System Architecture
Strategic Context
My goal with this project was to build something that could be implemented by the team quickly and make a real impact on the bottom-line. I chose to focus on automating comparison pieces specifically because:
1. "X vs Y" queries are bottom-of-funnel by definition. They pull in searchers actively comparing two specific products, not exploring the category, which makes them very high-intent. The traffic these articles capture is among the most valuable available, and organic ranking on these terms is significantly cheaper than paying for the same intent through paid search.
2. Vercel has done a few of these but the comparison surface area is much larger than what's published. Existing KB pieces (vercel-vs-fastly, vercel-waf-vs-cloudflare-waf, vercel-vs-netlify) demonstrate the strategy works. The search volume on uncovered terms is significant:
Roughly 1,600+ monthly searches across uncovered terms, all bottom-of-funnel, with very low keyword difficulty across the board. A pipeline that produces these on demand is able to capture evaluation-stage traffic on an ongoing basis, pieces that only compound over time.
What Was Built
The system is a four-agent pipeline that turns a curated source corpus into a publication-ready comparison article. Editorial discipline is single-sourced: every agent loads shared_rules.md (universal principles) and piece_brief.md (piece-specific spec) at runtime through a shared prompt_context.py, so voice and editorial judgment are never duplicated across agent code.
Extract. Fetches each source URL and runs it through Claude Sonnet 4.6 with handling rules looked up from a roles.json table — vendor docs are factually authoritative, competitor critiques are partisan and always attributed, community discussions become thematic signals rather than quotes. Output is a structured corpus of claims tagged by dimension, vendor, and disputed-claim references.
Compare. Two-pass synthesis on Claude Opus 4.7. A setup call identifies in-scope dimensions, editorial tensions (typed as between-subject disagreements, subject disclosures, or external critiques), and category-framing voices. A composition pass then populates each entry with positions, steel-mans, evidence references, draft-ready narrative payloads, and a verdict that defaults to "depends on workload." A composite weight built from three mechanical scores plus one inline judgment drives priority order. The matrix renders to a human-readable brief; the pipeline pauses here for editorial review.
Draft. Writes against the matrix, the piece brief, and a voice anchor selected from a curated style-reference library. Selection is metadata-driven: each anchor is tagged with genre, subject domain, and register; the piece brief declares matching fields; the agent picks on exact match with primary_voice_anchor: true as universal fallback.
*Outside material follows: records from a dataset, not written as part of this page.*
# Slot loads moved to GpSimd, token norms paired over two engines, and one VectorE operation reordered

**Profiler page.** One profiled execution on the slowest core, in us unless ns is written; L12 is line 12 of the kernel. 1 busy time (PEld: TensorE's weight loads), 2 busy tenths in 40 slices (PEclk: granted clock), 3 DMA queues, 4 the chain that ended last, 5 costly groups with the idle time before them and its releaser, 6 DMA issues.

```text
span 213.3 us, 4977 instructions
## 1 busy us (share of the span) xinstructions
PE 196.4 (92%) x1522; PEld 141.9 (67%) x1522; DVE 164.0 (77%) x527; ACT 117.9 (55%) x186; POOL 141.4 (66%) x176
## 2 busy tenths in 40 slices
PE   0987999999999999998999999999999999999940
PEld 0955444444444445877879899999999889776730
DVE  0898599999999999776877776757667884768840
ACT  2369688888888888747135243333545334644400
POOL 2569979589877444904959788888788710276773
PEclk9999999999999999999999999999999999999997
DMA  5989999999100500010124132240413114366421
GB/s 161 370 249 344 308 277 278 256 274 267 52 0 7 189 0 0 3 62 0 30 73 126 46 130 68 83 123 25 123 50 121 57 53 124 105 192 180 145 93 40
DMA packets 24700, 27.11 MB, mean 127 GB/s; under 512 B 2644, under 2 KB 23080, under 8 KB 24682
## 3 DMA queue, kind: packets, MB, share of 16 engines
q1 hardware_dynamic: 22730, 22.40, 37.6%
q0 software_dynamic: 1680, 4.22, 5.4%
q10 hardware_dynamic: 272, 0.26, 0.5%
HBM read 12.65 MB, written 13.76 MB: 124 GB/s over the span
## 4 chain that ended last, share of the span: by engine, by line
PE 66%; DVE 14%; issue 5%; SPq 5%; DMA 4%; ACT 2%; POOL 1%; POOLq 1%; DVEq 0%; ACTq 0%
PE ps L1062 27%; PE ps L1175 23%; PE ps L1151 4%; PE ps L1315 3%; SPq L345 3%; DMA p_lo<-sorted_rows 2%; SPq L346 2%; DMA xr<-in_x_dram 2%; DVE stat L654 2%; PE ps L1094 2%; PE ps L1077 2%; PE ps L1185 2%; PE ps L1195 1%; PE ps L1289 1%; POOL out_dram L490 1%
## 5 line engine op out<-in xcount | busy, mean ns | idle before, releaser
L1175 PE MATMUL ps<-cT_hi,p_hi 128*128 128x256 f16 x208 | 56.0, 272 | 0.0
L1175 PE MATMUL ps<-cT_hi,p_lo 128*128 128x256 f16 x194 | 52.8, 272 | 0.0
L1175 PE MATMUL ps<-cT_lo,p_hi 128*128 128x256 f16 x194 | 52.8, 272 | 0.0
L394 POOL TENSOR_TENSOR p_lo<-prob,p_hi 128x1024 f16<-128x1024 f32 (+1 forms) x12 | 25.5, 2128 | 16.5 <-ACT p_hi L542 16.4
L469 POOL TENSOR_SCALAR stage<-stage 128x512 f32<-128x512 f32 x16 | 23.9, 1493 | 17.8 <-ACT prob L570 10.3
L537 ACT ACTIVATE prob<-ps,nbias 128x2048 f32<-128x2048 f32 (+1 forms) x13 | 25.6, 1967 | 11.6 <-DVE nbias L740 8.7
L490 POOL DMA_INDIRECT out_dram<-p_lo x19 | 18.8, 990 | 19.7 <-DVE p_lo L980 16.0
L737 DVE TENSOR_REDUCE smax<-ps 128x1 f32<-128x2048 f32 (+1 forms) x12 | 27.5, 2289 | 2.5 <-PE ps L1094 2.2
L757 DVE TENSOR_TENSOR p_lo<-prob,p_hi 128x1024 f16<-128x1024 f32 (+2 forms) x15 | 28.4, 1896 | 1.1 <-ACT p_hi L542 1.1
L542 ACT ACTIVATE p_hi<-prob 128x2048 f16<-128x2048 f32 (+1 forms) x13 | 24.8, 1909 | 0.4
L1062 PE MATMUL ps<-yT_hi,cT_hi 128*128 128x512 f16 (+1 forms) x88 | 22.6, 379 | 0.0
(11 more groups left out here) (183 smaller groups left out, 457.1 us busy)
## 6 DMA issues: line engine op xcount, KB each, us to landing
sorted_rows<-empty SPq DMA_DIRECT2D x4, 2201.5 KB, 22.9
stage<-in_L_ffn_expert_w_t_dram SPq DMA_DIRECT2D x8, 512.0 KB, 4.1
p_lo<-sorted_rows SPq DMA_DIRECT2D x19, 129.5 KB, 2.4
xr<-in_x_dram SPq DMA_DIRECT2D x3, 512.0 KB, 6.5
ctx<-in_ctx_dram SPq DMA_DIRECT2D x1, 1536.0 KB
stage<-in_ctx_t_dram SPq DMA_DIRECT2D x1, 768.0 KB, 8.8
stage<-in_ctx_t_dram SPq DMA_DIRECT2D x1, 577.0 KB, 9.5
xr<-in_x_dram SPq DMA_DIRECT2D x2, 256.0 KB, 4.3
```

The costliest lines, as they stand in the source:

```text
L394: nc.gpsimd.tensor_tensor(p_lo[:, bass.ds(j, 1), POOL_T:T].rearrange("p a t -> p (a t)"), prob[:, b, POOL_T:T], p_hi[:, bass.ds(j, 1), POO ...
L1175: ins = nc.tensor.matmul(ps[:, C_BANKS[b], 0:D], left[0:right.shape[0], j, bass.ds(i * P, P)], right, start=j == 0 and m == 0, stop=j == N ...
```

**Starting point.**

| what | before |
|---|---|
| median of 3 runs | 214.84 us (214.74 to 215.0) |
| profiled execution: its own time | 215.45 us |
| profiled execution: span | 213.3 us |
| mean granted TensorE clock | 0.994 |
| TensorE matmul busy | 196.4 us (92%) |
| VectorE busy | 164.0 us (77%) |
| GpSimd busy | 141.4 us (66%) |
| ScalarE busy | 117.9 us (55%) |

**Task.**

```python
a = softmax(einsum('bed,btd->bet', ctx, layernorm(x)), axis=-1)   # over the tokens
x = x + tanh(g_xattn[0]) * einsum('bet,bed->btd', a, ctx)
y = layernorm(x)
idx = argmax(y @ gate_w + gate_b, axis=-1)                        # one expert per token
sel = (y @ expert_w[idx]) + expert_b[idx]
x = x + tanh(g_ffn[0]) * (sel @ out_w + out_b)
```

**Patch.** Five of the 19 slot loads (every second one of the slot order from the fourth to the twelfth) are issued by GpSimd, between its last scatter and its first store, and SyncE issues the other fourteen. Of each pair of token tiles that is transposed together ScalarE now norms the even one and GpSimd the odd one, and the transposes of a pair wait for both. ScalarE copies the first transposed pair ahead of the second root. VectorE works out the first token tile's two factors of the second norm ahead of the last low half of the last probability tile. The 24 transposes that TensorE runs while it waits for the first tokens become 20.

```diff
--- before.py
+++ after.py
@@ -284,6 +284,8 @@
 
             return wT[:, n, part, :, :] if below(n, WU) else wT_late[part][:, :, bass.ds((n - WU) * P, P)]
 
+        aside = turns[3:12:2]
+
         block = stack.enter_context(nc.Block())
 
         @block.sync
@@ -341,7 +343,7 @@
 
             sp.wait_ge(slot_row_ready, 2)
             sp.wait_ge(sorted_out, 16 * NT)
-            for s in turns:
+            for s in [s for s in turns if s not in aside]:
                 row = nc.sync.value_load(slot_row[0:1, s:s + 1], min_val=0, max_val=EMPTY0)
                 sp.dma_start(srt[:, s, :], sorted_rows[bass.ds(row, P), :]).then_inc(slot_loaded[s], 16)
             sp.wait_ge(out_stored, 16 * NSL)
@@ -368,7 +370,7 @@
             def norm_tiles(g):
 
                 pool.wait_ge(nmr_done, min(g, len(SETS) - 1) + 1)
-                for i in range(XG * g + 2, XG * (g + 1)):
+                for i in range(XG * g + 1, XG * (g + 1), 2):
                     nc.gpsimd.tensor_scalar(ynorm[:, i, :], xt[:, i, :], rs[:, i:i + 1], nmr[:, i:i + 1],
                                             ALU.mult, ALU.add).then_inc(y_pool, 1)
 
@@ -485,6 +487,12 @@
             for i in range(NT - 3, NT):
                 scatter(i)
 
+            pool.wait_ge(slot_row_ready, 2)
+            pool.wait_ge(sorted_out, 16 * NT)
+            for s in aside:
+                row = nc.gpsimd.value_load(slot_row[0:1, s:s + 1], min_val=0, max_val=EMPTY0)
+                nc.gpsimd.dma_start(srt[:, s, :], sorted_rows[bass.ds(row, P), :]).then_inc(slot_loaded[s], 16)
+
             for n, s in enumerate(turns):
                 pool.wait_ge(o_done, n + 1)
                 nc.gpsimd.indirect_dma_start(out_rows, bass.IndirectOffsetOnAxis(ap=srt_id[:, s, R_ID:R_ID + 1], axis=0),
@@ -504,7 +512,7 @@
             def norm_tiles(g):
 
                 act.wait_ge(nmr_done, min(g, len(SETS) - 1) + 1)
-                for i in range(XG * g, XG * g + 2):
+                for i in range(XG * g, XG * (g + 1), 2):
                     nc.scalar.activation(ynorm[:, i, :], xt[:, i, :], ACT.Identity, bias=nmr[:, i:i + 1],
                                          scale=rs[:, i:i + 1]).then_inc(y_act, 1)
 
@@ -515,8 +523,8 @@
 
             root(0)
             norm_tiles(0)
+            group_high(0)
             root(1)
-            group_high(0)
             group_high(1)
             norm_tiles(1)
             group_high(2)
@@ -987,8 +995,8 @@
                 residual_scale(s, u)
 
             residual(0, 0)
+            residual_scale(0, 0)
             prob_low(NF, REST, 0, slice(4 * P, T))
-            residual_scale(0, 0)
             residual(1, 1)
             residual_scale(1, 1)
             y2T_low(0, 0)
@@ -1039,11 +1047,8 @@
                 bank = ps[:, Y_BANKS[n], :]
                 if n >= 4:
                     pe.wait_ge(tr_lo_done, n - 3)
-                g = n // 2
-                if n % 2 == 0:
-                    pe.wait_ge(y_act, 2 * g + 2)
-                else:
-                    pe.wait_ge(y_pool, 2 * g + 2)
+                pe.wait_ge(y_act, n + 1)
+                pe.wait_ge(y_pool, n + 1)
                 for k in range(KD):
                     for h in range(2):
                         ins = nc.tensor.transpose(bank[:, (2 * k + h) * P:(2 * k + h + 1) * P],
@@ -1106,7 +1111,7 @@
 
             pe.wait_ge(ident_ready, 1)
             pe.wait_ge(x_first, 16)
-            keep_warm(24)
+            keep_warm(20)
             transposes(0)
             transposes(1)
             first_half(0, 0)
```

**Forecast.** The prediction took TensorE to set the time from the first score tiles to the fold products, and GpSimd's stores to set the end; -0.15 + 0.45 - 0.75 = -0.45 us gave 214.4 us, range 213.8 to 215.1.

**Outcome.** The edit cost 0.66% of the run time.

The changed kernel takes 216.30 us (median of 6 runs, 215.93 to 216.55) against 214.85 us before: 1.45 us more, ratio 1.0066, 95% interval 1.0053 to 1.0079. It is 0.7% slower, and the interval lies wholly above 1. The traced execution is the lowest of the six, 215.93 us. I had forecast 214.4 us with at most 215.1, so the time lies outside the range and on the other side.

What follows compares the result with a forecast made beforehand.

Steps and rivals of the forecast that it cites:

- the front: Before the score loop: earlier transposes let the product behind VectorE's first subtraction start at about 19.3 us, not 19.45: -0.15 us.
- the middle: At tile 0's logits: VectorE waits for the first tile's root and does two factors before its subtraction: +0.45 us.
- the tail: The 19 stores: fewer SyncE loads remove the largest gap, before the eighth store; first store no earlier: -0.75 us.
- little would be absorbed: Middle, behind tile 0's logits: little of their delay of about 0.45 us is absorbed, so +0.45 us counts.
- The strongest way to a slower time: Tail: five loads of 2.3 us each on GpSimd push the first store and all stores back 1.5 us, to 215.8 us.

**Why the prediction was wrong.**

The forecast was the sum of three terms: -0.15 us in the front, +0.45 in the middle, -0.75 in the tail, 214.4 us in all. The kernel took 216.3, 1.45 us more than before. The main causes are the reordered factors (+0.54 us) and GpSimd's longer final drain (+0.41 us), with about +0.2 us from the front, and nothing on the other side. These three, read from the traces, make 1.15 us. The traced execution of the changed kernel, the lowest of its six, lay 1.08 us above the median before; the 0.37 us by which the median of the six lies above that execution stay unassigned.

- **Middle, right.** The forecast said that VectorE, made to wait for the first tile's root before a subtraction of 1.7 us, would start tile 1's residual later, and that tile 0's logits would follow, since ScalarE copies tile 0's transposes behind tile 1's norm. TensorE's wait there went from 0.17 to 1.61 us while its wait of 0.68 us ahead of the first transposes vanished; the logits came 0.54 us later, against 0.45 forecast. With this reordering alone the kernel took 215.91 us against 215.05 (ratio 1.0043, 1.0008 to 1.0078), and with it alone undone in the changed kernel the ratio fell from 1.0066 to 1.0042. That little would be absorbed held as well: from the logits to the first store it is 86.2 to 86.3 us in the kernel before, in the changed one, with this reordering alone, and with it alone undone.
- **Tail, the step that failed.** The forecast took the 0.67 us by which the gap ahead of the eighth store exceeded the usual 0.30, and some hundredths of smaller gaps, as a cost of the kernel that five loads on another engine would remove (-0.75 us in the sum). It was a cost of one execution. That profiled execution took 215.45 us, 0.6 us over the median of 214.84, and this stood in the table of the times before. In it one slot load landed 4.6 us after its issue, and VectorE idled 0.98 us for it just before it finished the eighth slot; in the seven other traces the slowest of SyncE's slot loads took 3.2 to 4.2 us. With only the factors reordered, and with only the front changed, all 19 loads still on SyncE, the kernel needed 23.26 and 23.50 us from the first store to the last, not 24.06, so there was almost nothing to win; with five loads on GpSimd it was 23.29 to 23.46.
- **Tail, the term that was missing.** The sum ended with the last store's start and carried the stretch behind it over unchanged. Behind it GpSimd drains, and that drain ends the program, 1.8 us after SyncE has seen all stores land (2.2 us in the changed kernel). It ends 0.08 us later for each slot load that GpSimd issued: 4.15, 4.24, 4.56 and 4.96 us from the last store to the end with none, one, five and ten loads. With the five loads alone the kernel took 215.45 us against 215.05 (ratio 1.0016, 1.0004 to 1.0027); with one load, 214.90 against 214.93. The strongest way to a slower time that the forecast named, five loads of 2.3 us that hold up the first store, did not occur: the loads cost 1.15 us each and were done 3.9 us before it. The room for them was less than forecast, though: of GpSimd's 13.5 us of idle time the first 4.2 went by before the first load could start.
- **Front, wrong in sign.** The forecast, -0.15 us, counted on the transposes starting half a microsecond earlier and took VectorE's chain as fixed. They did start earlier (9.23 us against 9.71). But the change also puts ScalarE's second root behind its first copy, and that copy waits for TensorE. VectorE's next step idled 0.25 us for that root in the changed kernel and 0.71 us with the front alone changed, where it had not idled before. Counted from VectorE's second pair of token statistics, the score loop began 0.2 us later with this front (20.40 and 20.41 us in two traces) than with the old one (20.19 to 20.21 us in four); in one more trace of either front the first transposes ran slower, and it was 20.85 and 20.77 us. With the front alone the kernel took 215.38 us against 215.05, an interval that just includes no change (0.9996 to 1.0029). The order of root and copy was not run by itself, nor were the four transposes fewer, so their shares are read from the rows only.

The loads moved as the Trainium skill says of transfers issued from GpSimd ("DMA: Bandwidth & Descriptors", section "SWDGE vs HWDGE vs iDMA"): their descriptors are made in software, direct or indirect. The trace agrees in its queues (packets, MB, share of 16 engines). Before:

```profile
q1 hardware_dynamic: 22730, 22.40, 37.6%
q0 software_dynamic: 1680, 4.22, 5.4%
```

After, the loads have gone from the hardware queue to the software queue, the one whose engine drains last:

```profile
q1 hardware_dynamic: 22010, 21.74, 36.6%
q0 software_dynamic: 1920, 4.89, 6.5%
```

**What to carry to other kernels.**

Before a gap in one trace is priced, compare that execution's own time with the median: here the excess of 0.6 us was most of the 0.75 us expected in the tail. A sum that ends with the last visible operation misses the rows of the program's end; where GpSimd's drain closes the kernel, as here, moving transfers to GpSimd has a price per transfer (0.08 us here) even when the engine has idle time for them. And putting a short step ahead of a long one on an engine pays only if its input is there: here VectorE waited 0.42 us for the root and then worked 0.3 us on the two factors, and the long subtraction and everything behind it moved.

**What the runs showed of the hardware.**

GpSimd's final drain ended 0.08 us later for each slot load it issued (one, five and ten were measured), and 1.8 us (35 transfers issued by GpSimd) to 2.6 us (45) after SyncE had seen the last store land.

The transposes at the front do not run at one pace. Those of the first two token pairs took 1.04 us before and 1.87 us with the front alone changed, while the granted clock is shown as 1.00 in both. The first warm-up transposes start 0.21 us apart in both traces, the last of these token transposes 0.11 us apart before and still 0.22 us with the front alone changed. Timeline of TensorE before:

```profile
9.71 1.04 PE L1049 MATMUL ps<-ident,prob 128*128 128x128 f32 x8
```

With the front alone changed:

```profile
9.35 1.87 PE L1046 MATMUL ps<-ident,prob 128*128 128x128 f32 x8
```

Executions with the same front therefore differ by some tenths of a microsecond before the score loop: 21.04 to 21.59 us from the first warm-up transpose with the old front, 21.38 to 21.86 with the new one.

Revision. Rereads the composed draft against a reader test (can the reader decide, explain the differentiation, name one strength of each product?) and an anti-pattern list, then revises. Produces revision notes alongside the final draft, catching false balance, duplicated paragraphs, and voice drift the composer missed.
The whole pipeline is wrapped by an orchestrator with progress indicators, cost estimates, and the human review checkpoint between Compare and Draft.